Assignment 2: Spatial Vision and Color (due 11/29 *** extended deadline ***)

As we discussed in class, standard theories of spatial vision suggests that spatial patterns are analyzed in the human visual system with a small number of "channels" varying in the spatial frequency to which they are maximally sensitive and the peak temporal frequency as well. Each "channel" consists of a set of elements with linear receptive fields identical in shape, differing only in spatial position. The models then typically include nonlinearities, noise (to simulate variability in human responses) and a decision mechanism that combines the noisy responses from each location to compute a decision in each simulated experimental trial.

Similarly, in color vision it has been suggested that colors are also encoded by separate "channels": the opponent mechanisms that encode blue-vs.-yellow, red-vs.-green, and black-vs.-white. Again, each of these "channels" begins with a receptive field that linearly combines the responses of cones, with different linear weights for each cone class (S, M, and L).

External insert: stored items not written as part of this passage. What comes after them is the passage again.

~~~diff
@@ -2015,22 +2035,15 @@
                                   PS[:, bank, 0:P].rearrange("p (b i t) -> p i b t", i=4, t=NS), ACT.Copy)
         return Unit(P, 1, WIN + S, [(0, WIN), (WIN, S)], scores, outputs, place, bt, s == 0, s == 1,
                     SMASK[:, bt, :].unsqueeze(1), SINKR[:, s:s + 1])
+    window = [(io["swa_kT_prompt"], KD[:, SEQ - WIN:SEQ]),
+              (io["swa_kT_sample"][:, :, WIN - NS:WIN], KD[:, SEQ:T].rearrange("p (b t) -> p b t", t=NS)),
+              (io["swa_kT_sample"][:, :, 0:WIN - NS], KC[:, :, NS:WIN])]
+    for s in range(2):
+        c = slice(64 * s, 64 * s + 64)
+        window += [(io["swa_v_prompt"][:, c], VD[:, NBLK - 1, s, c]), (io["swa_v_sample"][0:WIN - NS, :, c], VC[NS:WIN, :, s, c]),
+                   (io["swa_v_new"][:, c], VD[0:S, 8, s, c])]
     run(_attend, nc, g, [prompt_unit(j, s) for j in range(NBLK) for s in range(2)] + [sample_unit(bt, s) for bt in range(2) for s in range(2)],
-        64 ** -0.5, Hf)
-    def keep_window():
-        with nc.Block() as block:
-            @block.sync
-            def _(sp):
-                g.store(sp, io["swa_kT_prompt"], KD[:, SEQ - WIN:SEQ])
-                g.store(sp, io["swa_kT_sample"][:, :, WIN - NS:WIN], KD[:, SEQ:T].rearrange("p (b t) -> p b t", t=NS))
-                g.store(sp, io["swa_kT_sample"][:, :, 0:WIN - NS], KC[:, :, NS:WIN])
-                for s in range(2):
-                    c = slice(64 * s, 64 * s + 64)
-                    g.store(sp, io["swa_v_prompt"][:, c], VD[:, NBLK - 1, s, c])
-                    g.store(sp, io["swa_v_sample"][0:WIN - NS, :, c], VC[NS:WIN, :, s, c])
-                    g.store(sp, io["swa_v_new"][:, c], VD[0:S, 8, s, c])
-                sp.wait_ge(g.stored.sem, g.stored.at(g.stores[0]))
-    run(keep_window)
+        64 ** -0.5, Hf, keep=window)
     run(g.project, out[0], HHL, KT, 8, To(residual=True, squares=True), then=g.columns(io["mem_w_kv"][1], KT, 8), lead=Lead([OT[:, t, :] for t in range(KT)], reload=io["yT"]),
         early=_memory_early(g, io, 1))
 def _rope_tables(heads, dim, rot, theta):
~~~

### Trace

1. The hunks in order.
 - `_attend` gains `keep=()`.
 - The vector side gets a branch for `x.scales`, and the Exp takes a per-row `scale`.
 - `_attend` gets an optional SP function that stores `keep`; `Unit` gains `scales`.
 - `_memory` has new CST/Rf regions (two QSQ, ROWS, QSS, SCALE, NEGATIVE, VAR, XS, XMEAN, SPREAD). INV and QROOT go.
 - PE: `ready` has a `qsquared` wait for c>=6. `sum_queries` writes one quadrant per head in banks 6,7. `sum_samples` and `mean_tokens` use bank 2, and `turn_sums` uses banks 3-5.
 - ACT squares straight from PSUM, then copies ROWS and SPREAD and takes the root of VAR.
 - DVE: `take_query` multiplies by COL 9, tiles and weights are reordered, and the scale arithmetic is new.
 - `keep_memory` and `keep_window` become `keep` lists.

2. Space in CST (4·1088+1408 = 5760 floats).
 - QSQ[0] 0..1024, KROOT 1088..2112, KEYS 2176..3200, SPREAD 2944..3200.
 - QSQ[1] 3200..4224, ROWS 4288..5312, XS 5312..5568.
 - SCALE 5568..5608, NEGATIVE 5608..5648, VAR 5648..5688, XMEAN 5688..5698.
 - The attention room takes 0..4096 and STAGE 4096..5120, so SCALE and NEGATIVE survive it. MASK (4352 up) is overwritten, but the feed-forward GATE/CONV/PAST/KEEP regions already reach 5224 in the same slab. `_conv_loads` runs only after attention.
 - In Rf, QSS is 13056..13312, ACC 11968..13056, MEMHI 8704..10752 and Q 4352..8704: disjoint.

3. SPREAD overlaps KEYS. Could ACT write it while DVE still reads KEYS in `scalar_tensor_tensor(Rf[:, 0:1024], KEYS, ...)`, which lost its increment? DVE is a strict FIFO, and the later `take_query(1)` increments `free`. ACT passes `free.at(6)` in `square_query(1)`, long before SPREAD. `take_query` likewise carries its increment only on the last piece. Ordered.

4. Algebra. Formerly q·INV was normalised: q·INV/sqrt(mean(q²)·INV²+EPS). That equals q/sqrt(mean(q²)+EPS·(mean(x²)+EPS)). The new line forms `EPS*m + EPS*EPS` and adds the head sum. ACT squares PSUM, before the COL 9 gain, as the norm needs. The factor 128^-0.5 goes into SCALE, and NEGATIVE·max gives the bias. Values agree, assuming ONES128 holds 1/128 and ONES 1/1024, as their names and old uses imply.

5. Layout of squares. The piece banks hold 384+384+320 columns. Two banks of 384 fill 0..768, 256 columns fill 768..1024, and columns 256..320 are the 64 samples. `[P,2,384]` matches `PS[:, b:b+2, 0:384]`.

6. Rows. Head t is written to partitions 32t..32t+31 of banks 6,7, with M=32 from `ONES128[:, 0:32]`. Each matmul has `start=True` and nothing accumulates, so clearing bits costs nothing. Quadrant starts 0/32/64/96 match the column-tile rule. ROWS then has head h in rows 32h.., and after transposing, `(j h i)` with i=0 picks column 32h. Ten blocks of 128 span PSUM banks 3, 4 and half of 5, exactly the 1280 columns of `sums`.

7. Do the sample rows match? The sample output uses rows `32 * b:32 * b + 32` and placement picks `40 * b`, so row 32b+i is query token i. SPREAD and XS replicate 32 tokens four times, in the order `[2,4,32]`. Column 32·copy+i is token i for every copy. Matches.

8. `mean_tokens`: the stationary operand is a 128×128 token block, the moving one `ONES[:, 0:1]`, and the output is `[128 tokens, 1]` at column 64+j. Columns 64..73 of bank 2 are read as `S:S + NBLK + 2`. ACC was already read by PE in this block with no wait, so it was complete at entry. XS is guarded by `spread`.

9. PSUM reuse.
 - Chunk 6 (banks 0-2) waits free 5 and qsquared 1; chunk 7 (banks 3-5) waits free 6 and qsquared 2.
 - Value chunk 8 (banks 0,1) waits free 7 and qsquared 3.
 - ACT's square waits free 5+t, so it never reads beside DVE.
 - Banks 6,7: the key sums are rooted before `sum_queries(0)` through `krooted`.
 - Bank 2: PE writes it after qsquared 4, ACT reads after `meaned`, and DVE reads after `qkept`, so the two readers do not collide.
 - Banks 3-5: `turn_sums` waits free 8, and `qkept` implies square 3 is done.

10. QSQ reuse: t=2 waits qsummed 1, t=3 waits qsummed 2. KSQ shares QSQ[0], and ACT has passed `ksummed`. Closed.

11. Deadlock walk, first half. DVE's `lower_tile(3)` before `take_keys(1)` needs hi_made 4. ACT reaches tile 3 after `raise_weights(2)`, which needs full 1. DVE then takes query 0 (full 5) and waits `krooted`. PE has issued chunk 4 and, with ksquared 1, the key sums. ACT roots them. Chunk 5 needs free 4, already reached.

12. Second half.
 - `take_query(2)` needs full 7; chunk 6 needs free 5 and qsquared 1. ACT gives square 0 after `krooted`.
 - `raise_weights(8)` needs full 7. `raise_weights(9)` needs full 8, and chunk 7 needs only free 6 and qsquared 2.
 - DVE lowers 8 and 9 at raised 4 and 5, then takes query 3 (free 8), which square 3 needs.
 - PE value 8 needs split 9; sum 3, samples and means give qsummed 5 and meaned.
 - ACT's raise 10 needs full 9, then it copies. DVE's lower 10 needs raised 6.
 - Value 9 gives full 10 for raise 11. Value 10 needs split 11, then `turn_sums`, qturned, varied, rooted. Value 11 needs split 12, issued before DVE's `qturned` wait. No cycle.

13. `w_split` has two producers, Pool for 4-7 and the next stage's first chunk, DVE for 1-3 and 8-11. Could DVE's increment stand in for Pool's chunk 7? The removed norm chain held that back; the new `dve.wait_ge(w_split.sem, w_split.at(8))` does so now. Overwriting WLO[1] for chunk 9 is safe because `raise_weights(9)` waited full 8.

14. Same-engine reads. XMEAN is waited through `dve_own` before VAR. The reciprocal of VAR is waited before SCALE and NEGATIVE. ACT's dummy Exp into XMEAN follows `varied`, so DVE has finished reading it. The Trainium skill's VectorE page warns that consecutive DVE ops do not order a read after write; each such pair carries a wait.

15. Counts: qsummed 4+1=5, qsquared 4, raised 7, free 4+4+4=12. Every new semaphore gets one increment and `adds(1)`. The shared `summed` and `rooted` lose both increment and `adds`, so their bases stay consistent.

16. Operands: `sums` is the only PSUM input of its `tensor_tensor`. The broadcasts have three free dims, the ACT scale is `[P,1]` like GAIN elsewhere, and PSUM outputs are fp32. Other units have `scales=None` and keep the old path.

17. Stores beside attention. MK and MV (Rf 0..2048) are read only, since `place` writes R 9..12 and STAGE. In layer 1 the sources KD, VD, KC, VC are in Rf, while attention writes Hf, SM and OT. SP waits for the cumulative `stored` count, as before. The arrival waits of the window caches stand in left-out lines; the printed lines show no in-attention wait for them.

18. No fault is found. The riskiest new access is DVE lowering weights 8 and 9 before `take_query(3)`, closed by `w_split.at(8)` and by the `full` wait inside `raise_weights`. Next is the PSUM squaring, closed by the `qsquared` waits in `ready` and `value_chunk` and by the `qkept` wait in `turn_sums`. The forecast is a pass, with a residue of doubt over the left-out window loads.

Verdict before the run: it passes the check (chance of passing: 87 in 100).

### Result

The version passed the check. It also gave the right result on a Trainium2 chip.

In two papers, Poirson & Wandell modeled and measured how spatial and chromatic tuning are combined in terms of the effect on color appearance (Poirson & Wandell, 1993) and detection threshold (Poirson & Wandell, 1996).

Please read the 2nd (detection) paper (you might scan the appearance paper for context if you like, but that's not necessary), and summarize what they did and what they found.

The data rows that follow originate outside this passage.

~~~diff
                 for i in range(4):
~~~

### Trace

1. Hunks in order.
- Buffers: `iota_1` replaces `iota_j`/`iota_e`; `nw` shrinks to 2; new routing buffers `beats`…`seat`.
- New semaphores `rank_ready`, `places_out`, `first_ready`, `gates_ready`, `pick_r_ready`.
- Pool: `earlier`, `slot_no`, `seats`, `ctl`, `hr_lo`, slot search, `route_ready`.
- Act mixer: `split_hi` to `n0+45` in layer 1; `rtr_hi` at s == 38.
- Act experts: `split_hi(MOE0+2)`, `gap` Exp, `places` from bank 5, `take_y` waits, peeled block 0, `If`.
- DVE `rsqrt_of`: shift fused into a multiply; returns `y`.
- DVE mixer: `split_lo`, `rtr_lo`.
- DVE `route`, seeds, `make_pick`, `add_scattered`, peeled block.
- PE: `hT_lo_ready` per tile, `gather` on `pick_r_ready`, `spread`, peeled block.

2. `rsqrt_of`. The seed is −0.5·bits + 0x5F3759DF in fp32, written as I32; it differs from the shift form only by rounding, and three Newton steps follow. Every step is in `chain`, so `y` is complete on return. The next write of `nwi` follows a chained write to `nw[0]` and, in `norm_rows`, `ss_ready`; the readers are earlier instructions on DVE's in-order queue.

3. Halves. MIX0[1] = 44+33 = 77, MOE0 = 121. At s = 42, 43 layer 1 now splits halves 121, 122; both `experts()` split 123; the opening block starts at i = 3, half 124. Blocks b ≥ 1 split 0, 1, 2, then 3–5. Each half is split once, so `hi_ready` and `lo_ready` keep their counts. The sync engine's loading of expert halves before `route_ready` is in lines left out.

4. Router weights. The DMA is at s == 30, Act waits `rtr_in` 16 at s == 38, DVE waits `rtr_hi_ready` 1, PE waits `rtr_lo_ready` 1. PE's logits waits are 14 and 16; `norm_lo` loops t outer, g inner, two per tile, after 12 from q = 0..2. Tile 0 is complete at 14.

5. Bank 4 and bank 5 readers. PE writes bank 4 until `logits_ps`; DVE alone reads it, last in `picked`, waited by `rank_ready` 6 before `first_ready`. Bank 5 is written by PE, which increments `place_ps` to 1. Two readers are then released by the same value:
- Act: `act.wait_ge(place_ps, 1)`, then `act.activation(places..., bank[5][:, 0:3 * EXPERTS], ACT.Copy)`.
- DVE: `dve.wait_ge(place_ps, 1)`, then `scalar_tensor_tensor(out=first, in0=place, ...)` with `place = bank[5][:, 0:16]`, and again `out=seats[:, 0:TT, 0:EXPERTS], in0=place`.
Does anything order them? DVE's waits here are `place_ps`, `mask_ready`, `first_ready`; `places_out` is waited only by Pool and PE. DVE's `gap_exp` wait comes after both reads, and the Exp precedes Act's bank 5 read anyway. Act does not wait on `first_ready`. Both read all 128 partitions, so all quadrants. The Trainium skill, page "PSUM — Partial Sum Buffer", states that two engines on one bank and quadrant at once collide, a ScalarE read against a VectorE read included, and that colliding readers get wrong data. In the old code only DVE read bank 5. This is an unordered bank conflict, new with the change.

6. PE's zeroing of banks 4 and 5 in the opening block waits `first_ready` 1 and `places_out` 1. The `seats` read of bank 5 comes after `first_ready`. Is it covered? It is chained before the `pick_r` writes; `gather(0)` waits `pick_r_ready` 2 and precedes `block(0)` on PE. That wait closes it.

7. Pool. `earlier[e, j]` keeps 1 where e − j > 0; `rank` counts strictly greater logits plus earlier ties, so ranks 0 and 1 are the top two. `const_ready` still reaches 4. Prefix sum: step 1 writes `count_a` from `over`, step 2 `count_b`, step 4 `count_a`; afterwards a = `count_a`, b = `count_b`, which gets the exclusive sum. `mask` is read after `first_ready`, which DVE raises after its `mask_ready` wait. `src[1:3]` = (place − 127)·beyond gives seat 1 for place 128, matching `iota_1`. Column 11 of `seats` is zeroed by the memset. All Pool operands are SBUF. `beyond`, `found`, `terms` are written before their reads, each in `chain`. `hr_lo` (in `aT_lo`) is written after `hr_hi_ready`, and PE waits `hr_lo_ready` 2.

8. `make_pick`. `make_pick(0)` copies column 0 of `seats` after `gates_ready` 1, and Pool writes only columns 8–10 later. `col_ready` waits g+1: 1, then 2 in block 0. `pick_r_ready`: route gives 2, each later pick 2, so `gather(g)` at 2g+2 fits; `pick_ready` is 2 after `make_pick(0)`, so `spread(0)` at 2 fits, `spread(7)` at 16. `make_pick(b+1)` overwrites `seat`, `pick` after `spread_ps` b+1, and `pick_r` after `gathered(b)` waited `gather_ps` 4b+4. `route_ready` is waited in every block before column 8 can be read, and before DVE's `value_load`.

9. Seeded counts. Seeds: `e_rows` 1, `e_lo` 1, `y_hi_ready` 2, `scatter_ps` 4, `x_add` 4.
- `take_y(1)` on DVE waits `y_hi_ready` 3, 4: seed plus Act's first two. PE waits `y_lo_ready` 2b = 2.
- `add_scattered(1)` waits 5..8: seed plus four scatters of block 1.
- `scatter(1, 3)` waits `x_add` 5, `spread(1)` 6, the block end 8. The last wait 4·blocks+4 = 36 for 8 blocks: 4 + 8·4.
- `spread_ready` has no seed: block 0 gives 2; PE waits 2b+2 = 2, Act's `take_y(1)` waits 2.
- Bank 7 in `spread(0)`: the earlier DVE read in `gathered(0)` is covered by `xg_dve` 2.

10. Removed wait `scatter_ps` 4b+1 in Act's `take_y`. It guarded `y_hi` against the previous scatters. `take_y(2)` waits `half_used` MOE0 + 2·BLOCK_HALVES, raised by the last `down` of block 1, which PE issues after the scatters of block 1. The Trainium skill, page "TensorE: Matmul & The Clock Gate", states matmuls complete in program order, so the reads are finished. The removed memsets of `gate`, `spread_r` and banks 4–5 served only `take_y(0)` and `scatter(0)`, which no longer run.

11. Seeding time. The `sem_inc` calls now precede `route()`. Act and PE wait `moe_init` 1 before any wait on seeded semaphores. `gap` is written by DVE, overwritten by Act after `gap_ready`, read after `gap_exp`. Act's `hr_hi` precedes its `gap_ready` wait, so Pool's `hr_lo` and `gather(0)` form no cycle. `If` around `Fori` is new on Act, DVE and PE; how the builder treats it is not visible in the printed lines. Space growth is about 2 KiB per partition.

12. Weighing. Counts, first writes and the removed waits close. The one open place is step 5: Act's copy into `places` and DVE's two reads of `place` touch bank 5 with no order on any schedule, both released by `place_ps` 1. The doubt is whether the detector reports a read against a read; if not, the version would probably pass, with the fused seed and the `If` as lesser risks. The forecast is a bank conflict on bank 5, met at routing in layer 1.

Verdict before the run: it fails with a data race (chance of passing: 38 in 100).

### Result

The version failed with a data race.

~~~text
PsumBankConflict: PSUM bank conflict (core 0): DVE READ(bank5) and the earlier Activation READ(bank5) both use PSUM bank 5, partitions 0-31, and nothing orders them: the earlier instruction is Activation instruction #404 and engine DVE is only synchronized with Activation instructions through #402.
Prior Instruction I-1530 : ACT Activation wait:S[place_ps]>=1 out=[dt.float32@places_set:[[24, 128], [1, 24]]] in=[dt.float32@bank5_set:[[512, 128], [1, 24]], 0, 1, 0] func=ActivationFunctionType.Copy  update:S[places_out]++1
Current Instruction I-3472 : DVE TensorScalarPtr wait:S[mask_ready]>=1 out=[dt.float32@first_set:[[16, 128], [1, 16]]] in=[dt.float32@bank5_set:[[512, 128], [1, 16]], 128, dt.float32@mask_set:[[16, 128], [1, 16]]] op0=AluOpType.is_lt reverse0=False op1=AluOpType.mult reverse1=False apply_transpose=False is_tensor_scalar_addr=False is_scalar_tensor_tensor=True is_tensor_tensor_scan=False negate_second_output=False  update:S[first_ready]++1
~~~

(1) Stimuli: Describe clearly and carefully their "chromatic" Gabor stimuli in terms of the responses such a stimulus engenders in each of the three cone classes. Then, describe as best you can how you would determine the RGB values at each pixel required to produce that stimulus.

(2) Model: Their most-constrained model is "pattern-color separable". That is, the corresponding receptive fields are f(x,y,lambda)=g(x,y)h(lambda), where x,y are the spatial position and lambda is wavelength of a light. Give some details of how you would build such separable receptive fields as a sequence of linear receptive fields building on the initial cone representation of the input, each stage linearly combining units at the preceding stage.

(3) Results: Describe the three channels found by Poirson & Wandell in terms of the color and pattern selectivity of each, as well as a description of the spatial receptive field corresponding to each.

(4) Suppose you wanted to verify the results of Poirson & Wandell using a standard experiment for identifying channel tuning properties (i.e., a masking, adaptation or summation experiment, as discussed in class). Describe the experiment you would perform (stimuli, conditions, task) and data analysis (estimation of threshold, etc.) required to establish estimated spatiochromatic tuning.